Without those tools, he’s nothing but an old man in a pair of silk pajamas, his eyes bulging as he takes in the sight of his son holding a gun on him.
“You okay?” I ask Kinsley, never taking my eyes off him.
“I’m fine,” she whispers. From the corner of my eye, I see her scramble onto the bed, positioning herself behind me.
“Now listen to me,” Dad urges.
I cut him off. “You are going to tell me the truth. And in case you want to know where I heard this from in the first place, I heard it from Dante earlier tonight.” With a smile, I add, “Before I killed him. Don’t expect him to show up for work tomorrow.”
His tongue darts over his lips. “He was lying.”
“Pretty convenient to accuse him of that when he’s dead.
” I take one step toward him, then another, while he backs into the hallway.
I can’t let him get to his room—who knows what he might have stashed there?
“Now you’re going to tell me the truth. That’s all I want.
Did you kill my mother because she was leaving you and taking me with her?
Don’t make me kill you, Dad. I just want to hear it from your mouth.
I want the truth before I leave this house forever. ”
“Where do you think you’re going to go?”
“The truth!” I bark, loud enough that he flinches.
Sweat trickles down his temples. An innocent man wouldn’t sweat like that.
“All right! All right, I’ll tell you the truth. Yes,” he hisses, teeth bared. “Yes, because she was taking what was mine! My son! My legacy! She thought she could walk out of here with you and get away with it? She honestly thought she could do that to me. She found out, didn’t she?”
I knew it, but that doesn’t mean the truth doesn’t hit like a ton of bricks.
He must take my silence as a good sign. “That’s what we do, Kellen.
That’s what an Archer does. We protect what belongs to us.

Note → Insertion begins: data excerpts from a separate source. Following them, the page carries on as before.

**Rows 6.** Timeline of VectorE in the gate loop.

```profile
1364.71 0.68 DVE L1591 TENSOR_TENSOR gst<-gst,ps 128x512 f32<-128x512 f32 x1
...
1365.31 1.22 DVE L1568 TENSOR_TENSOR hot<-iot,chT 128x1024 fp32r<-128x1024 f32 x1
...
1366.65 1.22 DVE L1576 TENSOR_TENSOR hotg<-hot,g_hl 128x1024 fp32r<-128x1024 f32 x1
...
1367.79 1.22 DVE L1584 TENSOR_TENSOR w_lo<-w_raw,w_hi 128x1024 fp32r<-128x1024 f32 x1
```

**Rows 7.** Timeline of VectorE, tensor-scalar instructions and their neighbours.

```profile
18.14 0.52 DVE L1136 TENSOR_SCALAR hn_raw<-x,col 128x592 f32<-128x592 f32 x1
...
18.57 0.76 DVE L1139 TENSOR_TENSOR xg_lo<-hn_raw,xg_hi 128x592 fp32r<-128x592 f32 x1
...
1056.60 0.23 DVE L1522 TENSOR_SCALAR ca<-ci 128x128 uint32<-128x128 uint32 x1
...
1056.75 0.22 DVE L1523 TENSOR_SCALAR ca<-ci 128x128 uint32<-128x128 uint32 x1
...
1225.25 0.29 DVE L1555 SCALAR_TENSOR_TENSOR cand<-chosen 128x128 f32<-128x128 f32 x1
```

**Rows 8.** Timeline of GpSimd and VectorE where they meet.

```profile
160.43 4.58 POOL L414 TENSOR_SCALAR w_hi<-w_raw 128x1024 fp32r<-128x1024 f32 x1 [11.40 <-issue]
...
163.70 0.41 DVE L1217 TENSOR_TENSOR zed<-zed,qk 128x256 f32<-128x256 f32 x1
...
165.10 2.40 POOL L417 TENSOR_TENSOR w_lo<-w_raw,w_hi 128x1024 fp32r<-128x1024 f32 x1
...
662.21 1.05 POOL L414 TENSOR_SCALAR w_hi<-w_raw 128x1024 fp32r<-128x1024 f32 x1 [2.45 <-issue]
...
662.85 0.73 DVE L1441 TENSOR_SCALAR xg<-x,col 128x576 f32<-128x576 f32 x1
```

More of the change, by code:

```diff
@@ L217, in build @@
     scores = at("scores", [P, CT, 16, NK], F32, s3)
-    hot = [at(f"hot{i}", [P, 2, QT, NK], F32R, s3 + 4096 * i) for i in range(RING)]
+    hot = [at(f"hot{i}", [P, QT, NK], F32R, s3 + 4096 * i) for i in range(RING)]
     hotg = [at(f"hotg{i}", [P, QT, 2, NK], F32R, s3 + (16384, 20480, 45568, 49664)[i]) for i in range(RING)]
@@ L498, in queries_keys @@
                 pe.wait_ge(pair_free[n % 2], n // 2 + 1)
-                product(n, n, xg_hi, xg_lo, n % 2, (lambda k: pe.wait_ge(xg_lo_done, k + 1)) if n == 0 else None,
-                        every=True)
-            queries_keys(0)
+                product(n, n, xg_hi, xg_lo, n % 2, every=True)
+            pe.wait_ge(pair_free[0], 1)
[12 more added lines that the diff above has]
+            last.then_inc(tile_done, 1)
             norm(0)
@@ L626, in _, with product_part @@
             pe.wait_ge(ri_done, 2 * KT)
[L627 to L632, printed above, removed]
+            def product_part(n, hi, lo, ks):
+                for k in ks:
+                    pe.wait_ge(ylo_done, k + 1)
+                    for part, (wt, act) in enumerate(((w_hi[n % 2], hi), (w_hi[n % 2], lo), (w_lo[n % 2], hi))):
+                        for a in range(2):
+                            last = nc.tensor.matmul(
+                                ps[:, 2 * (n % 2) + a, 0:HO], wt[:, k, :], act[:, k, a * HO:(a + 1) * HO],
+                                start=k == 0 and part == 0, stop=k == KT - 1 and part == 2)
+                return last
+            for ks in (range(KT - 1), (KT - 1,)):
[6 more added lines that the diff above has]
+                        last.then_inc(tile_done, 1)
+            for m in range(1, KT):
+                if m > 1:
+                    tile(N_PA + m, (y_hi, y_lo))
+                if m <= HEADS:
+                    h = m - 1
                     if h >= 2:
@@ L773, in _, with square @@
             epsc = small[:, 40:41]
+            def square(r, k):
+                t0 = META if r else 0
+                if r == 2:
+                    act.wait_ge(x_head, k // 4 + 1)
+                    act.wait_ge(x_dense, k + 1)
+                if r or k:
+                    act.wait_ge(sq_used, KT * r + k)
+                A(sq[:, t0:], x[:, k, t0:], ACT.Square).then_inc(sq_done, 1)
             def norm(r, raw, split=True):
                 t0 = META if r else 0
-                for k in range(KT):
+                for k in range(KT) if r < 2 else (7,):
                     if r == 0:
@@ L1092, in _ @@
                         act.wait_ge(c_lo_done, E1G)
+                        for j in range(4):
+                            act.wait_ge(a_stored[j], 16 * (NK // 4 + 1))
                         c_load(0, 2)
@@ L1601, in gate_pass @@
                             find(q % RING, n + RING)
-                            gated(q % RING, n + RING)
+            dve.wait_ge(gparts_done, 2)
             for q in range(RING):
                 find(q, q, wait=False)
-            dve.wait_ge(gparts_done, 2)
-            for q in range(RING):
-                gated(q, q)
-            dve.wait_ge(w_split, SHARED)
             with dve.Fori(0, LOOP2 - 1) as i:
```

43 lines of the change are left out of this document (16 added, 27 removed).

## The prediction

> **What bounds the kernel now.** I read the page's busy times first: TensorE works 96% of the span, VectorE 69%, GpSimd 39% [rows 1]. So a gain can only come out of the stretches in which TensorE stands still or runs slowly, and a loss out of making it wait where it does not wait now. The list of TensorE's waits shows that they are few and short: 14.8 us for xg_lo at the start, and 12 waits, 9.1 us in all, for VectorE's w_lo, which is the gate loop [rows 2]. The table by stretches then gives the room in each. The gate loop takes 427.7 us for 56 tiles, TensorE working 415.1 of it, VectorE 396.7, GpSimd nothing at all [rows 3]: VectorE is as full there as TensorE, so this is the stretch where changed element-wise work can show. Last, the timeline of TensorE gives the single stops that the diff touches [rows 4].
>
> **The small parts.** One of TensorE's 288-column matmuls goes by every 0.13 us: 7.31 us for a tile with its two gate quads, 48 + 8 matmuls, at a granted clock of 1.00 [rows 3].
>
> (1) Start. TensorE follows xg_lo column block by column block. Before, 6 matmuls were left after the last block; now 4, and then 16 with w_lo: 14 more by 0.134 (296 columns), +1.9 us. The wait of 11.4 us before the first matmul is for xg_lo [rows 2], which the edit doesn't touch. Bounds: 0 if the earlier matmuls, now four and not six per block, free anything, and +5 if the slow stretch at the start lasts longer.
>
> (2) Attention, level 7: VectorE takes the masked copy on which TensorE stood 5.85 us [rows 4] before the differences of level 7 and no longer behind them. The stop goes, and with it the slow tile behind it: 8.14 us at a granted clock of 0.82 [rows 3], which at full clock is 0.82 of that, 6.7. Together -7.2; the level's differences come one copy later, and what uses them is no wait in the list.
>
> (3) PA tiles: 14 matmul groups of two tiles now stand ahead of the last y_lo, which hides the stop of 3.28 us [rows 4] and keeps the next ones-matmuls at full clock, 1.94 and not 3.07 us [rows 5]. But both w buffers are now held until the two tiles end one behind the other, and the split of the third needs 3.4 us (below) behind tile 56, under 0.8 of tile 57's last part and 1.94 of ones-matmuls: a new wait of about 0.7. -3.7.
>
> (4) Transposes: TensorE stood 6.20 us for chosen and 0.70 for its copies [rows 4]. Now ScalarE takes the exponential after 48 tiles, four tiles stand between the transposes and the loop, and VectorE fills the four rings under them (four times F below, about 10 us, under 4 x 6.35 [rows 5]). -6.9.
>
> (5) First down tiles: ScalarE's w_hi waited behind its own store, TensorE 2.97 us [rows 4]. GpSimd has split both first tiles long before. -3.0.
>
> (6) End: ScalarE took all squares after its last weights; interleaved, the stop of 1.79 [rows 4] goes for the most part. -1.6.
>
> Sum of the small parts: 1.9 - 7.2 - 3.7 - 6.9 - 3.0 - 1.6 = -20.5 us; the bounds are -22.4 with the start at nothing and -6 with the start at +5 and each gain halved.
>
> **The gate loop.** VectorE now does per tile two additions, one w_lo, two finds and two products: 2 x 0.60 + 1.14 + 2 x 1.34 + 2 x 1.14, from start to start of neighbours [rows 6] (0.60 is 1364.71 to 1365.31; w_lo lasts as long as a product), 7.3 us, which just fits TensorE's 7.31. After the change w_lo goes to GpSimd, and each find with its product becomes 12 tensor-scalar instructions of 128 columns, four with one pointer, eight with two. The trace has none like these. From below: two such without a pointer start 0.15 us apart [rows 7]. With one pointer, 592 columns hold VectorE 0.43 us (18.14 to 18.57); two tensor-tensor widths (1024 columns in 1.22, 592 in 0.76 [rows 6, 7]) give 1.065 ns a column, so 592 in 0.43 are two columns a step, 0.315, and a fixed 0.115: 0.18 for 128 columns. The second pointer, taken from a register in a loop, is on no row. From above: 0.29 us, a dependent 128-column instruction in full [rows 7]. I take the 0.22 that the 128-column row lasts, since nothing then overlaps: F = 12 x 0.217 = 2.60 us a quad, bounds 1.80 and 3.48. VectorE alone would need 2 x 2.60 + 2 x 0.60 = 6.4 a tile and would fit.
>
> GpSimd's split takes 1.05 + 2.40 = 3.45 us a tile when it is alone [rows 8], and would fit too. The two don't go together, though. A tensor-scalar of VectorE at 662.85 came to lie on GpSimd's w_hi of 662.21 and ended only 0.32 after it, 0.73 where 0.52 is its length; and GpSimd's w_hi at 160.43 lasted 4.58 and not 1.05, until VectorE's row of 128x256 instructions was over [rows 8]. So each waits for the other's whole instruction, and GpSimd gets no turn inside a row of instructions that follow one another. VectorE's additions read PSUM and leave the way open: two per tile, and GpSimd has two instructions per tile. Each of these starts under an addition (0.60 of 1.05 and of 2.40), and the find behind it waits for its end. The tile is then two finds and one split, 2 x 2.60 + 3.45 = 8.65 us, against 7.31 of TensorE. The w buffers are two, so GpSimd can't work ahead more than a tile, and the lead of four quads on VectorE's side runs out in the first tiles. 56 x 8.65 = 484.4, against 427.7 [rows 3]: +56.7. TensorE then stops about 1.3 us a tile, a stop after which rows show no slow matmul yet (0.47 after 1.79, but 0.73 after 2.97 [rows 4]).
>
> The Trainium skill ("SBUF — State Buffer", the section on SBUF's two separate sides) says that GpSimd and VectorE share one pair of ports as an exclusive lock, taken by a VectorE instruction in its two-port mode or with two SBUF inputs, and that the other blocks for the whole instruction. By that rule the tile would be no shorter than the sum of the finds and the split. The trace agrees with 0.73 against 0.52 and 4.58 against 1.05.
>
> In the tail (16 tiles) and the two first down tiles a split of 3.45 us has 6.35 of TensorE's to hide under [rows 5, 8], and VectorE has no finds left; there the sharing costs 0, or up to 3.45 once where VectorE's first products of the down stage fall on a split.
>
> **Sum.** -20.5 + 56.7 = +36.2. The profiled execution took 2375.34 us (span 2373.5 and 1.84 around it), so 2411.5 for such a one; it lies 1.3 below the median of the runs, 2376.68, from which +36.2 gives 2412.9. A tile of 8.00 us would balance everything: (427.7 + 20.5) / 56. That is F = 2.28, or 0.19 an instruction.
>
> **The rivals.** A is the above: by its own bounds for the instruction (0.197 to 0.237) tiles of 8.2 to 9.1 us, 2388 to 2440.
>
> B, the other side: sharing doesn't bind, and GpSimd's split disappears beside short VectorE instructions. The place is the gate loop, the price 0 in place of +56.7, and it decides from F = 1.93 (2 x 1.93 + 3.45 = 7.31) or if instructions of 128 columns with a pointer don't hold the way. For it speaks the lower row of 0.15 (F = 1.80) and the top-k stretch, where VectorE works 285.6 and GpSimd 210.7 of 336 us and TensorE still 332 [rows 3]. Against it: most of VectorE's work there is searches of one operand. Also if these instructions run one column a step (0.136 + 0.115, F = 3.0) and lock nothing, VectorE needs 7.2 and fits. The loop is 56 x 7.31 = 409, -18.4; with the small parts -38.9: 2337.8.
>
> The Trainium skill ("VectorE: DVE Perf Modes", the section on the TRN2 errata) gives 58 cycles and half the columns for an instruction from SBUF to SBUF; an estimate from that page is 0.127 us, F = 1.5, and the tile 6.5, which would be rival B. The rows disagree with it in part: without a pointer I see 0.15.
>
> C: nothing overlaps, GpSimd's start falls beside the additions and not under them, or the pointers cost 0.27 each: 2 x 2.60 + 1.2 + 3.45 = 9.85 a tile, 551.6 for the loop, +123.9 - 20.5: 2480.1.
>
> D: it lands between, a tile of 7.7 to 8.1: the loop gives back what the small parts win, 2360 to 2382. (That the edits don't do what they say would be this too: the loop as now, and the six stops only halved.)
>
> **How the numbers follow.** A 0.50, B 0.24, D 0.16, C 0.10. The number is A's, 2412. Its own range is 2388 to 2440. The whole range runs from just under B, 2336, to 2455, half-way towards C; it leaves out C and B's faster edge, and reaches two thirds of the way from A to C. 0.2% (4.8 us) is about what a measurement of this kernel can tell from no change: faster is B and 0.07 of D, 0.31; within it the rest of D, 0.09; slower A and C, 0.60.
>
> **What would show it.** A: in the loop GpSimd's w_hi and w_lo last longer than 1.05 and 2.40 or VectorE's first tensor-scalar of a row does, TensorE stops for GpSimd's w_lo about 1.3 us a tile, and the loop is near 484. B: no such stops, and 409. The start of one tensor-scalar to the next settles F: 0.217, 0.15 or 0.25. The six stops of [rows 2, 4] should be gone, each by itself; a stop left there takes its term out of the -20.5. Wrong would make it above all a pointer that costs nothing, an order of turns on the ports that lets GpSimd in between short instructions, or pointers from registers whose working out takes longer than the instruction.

You are my son. She was not going to take what was mine.
And I offered to have her back, I did,” he babbles, shaking, red-faced.
“I told her we could forget the whole thing so long as she fell in line and went back to being the wife she was before. She refused. She paid the price.”
Paid the price. I like the sound of that.
And I still do when I squeeze the trigger, firing into his chest.
Somehow, I hear the pounding of footsteps, the shouts of surprise over the ringing in my ears.
Dad’s mouth falls open in shock before he looks down at the wound in his chest, the blood spreading like a flower, soaking into the silk.
He drops to his knees by the time the first guards make it up the stairs, then falls to his side with his eyes still open but now blank by the time they join us.
He’s dead. And with him goes everything he built. Instead of the sight of his corpse dragging me down, a weight lifts off my shoulders. Otherwise, I feel nothing for the man lying in his own blood.
“He’s dead,” one of the guys mutters, crouching next to Dad and slowly looking up at me. “You killed him.”
“I wasn’t going for a flesh wound.” Looking around at them, I read almost identical expressions of shock.
Like they didn’t think I had it in me. “And unless every single one of you fuckers wants to end up like him, you will accept the fact that I’m in charge now.
I’m the boss. Do we all understand each other? ”
There are a few quick, confused looks exchanged, but all of them nod and a few back away from me. “Sure. You’re the boss,” one of the guys murmurs, and the rest mutter their agreement.
After looking around at all of them, I notice Kinsley peering out around the door to my bedroom. “You can go now,” I tell her. “You’re free. Go ahead.”
Tears fill her eyes. “Thank you,” she whimpers.
My first act as the new boss is one of mercy. I’m thinking it could be a trend.